Scan the records below for the line containing "of its own." and the line containing "A wait of 1.4". Copy both, plus every line between, exactly.

*****

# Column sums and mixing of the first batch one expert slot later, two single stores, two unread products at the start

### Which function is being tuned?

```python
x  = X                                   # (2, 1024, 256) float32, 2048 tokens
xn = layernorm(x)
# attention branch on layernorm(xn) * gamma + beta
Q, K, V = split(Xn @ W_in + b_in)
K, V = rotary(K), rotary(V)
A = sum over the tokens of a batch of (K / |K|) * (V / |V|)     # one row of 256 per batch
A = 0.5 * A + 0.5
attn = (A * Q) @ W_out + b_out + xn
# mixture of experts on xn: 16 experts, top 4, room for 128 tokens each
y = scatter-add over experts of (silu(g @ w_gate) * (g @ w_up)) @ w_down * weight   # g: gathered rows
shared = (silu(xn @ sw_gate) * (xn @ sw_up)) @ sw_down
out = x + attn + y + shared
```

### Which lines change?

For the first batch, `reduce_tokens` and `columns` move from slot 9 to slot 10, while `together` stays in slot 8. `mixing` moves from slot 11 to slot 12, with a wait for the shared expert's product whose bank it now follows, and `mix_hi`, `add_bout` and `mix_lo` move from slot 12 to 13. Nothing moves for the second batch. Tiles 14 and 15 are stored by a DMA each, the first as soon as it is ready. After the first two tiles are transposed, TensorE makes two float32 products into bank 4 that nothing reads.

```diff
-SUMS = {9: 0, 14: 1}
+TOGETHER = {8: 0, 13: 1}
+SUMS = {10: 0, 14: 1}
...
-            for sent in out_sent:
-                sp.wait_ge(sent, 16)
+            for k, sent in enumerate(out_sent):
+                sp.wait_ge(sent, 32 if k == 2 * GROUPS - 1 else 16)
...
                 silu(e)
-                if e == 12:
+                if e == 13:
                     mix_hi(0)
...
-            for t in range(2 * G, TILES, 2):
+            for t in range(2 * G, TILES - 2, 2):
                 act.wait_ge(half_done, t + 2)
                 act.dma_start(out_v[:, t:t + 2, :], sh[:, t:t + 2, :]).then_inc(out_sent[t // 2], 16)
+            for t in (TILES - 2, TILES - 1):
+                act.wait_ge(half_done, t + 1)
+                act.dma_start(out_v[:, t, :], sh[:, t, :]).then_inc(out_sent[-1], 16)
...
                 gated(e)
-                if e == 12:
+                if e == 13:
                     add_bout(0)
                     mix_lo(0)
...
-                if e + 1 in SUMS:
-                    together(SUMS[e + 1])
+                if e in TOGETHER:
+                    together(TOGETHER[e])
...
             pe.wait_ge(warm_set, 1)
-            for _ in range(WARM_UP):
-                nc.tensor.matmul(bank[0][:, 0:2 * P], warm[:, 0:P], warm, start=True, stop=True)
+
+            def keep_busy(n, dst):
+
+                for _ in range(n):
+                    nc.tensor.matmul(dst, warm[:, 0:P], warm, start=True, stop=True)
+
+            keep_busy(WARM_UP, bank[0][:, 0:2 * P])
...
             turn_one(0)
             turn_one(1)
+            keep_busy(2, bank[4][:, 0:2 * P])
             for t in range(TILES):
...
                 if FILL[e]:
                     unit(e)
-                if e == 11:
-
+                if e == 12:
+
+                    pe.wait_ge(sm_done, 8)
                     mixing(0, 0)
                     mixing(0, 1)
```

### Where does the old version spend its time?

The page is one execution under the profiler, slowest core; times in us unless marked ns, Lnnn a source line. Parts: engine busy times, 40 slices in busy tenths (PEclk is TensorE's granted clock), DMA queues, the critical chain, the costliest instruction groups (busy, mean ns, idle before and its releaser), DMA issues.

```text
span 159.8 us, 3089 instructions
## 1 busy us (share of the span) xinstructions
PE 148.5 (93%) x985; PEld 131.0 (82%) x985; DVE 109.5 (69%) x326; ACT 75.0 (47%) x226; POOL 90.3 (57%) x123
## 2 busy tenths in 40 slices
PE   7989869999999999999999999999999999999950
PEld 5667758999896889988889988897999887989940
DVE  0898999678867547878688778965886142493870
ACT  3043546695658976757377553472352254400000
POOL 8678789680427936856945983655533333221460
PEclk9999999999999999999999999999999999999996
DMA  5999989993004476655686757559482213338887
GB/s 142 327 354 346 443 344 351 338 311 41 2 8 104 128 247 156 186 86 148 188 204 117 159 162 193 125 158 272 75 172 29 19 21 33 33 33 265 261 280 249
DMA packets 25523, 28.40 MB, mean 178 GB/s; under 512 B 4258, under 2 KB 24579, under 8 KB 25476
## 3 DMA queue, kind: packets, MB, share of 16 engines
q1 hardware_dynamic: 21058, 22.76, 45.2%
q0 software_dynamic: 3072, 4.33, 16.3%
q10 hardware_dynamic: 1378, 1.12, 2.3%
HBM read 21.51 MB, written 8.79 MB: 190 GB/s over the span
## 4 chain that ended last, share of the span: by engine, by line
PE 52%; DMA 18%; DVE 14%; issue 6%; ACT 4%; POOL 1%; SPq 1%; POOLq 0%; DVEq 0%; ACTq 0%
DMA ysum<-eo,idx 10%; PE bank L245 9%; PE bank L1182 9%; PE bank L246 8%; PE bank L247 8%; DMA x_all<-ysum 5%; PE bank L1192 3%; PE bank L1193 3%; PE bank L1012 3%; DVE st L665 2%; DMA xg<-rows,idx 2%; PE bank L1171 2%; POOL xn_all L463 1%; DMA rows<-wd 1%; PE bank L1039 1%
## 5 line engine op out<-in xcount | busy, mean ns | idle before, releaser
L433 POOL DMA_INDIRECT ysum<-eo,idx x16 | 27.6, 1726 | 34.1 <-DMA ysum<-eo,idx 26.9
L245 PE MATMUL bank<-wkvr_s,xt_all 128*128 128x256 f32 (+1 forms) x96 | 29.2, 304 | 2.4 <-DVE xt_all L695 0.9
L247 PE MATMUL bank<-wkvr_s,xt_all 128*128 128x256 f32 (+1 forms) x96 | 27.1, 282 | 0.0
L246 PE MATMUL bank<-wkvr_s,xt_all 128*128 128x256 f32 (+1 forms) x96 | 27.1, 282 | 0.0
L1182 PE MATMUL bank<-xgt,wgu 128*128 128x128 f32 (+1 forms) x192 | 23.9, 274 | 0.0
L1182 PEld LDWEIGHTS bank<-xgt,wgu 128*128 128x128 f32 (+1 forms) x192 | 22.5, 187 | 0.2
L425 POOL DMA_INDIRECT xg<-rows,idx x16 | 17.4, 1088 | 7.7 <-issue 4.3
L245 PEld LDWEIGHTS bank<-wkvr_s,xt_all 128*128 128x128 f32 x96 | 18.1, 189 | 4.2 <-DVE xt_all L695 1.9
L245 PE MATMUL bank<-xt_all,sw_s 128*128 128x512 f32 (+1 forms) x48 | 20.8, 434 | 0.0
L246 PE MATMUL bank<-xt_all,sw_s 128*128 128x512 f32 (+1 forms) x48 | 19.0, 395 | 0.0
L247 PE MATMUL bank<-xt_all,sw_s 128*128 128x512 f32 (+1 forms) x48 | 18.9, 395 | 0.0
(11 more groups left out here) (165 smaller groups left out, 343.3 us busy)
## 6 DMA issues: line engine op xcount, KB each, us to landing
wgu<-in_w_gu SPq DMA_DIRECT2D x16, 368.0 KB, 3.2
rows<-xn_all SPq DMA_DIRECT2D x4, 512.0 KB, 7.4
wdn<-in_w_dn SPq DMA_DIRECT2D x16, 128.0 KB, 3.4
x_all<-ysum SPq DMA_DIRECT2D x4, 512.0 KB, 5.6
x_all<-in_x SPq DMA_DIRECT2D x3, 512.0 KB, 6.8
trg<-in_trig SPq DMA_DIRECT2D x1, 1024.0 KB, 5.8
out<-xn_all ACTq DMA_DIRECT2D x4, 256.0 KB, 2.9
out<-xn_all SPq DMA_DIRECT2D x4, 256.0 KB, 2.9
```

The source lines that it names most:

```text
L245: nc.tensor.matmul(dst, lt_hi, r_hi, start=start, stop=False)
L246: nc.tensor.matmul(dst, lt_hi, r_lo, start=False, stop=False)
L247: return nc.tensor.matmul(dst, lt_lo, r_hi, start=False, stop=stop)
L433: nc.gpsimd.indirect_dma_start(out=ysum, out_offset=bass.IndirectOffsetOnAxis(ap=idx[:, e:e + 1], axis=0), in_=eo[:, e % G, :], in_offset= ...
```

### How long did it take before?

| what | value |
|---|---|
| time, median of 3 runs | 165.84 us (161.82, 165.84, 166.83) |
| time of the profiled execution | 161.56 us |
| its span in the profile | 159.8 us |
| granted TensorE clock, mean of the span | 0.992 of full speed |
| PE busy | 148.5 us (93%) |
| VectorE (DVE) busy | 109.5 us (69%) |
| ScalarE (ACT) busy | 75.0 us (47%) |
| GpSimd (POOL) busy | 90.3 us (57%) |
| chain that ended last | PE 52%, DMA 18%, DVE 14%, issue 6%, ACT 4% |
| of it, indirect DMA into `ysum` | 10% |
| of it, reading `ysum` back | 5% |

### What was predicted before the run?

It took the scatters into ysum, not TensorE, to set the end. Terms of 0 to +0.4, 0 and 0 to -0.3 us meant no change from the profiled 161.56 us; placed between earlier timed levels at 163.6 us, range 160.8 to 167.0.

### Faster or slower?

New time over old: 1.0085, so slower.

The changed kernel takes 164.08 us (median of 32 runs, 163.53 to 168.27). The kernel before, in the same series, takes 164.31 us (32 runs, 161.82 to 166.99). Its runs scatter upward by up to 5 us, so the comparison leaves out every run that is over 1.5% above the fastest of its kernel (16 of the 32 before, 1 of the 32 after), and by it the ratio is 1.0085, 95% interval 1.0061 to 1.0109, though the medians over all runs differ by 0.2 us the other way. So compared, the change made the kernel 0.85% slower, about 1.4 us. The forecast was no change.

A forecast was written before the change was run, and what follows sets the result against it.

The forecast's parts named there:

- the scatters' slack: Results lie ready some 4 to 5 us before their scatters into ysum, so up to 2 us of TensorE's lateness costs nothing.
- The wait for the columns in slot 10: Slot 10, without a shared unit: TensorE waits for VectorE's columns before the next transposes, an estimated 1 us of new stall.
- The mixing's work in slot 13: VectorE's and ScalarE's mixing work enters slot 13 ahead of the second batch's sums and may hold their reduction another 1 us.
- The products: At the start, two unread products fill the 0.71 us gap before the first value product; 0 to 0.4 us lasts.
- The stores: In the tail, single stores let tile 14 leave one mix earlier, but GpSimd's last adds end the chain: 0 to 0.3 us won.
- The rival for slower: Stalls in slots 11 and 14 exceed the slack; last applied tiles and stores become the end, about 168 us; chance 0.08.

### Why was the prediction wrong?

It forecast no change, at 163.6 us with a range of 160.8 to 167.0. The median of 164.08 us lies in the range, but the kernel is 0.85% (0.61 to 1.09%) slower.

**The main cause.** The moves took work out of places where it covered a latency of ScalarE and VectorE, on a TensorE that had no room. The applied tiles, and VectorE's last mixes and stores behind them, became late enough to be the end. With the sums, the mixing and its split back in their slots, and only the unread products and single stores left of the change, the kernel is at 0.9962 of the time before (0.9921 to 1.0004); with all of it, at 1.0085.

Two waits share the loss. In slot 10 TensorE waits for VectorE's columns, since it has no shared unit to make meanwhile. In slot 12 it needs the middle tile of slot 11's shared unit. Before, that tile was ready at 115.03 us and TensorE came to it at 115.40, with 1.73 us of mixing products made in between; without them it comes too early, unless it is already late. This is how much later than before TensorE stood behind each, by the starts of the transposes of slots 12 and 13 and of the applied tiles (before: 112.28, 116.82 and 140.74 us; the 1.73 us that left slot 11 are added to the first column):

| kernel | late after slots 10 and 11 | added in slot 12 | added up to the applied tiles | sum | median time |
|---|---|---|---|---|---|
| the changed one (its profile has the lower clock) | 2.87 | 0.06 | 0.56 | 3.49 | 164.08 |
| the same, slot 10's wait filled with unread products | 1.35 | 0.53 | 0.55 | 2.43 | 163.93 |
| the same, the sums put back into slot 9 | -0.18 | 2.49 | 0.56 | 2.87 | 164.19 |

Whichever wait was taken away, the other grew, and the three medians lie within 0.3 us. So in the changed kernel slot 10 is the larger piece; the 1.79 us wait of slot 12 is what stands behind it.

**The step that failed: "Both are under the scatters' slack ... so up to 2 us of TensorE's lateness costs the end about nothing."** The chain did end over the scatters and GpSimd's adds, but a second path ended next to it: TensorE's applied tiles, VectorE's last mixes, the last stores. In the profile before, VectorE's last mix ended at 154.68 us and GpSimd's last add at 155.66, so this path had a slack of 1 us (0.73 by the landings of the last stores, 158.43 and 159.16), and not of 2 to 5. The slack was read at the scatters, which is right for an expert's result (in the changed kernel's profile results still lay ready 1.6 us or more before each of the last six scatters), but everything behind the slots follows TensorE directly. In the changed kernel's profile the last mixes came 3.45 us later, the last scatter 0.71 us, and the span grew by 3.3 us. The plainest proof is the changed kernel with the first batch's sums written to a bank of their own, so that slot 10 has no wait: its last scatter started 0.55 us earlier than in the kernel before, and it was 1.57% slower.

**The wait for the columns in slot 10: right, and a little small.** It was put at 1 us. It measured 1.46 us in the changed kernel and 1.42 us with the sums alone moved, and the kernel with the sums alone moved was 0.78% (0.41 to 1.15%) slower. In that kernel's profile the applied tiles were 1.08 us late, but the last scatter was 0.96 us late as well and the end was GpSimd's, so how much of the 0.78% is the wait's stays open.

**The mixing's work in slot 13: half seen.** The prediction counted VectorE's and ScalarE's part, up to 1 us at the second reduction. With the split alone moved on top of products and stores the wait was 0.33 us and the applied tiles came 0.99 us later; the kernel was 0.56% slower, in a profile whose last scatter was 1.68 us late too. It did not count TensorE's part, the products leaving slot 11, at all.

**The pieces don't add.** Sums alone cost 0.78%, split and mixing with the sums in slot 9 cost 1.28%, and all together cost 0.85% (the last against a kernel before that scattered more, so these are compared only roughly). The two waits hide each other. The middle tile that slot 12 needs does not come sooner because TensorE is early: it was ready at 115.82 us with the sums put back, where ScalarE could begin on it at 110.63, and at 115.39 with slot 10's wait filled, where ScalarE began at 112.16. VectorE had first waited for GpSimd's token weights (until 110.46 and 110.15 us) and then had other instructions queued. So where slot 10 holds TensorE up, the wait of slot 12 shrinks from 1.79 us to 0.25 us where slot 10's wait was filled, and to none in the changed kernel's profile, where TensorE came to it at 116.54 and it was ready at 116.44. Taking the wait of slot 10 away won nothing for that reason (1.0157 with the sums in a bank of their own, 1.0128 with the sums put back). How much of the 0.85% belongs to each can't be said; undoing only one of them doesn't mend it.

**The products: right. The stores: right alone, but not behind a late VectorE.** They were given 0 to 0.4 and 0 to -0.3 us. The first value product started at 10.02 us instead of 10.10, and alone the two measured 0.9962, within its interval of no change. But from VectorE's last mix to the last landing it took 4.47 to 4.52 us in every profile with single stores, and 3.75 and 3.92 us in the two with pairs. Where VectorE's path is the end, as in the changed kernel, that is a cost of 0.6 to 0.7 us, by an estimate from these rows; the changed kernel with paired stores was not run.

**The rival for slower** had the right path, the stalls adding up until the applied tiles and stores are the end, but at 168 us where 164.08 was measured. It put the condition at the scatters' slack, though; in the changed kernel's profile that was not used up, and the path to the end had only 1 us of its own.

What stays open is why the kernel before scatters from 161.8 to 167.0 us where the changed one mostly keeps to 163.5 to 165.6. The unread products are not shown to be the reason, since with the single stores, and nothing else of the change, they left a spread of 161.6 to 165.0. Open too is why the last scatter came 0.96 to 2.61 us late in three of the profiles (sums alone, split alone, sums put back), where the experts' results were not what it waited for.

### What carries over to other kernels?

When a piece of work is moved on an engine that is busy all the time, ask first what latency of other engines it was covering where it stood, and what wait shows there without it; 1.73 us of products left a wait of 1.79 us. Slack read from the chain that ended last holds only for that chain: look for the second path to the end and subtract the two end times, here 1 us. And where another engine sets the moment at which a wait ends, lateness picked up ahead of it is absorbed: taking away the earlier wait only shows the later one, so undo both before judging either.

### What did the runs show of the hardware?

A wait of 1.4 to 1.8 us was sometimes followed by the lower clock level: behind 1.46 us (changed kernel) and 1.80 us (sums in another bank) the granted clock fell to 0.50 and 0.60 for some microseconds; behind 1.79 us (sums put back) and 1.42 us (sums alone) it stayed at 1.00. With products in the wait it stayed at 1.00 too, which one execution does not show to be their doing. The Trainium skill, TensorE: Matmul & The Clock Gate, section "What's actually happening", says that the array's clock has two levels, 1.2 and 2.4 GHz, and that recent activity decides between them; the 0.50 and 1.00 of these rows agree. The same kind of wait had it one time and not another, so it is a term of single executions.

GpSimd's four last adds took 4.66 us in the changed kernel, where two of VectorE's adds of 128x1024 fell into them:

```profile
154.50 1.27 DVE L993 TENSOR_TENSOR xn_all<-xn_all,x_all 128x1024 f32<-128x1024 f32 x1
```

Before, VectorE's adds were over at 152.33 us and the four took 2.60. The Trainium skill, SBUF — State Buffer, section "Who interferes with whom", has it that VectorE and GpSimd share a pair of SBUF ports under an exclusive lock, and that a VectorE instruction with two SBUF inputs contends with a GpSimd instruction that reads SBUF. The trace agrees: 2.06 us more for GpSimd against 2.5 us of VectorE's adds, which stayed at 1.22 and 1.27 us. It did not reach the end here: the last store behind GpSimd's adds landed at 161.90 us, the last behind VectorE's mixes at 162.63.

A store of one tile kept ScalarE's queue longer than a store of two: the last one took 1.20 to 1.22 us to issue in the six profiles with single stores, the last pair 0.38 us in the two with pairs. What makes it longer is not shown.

*****

**ANSWER TO THE EXERCISE**:
**The rival for slower** had the right path, the stalls adding up until the applied tiles and stores are the end, but at 168 us where 164.08 was measured. It put the condition at the scatters' slack, though; in the changed kernel's profile that was not used up, and the path to the end had only 1 us of its own.

What stays open is why the kernel before scatters from 161.8 to 167.0 us where the changed one mostly keeps to 163.5 to 165.6. The unread products are not shown to be the reason, since with the single stores, and nothing else of the change, they left a spread of 161.6 to 165.0. Open too is why the last scatter came 0.96 to 2.61 us late in three of the profiles (sums alone, split alone, sums put back), where the experts' results were not what it waited for.

### What carries over to other kernels?

When a piece of work is moved on an engine that is busy all the time, ask first what latency of other engines it was covering where it stood, and what wait shows there without it; 1.73 us of products left a wait of 1.79 us. Slack read from the chain that ended last holds only for that chain: look for the second path to the end and subtract the two end times, here 1 us. And where another engine sets the moment at which a wait ends, lateness picked up ahead of it is absorbed: taking away the earlier wait only shows the later one, so undo both before judging either.

### What did the runs show of the hardware?

A wait of 1.4 to 1.8 us was sometimes followed by the lower clock level: behind 1.46 us (changed kernel) and 1.80 us (sums in another bank) the granted clock fell to 0.50 and 0.60 for some microseconds; behind 1.79 us (sums put back) and 1.42 us (sums alone) it stayed at 1.00. With products in the wait it stayed at 1.00 too, which one execution does not show to be their doing. The Trainium skill, TensorE: Matmul & The Clock Gate, section "What's actually happening", says that the array's clock has two levels, 1.2 and 2.4 GHz, and that recent activity decides between them; the 0.50 and 1.00 of these rows agree. The same kind of wait had it one time and not another, so it is a term of single executions.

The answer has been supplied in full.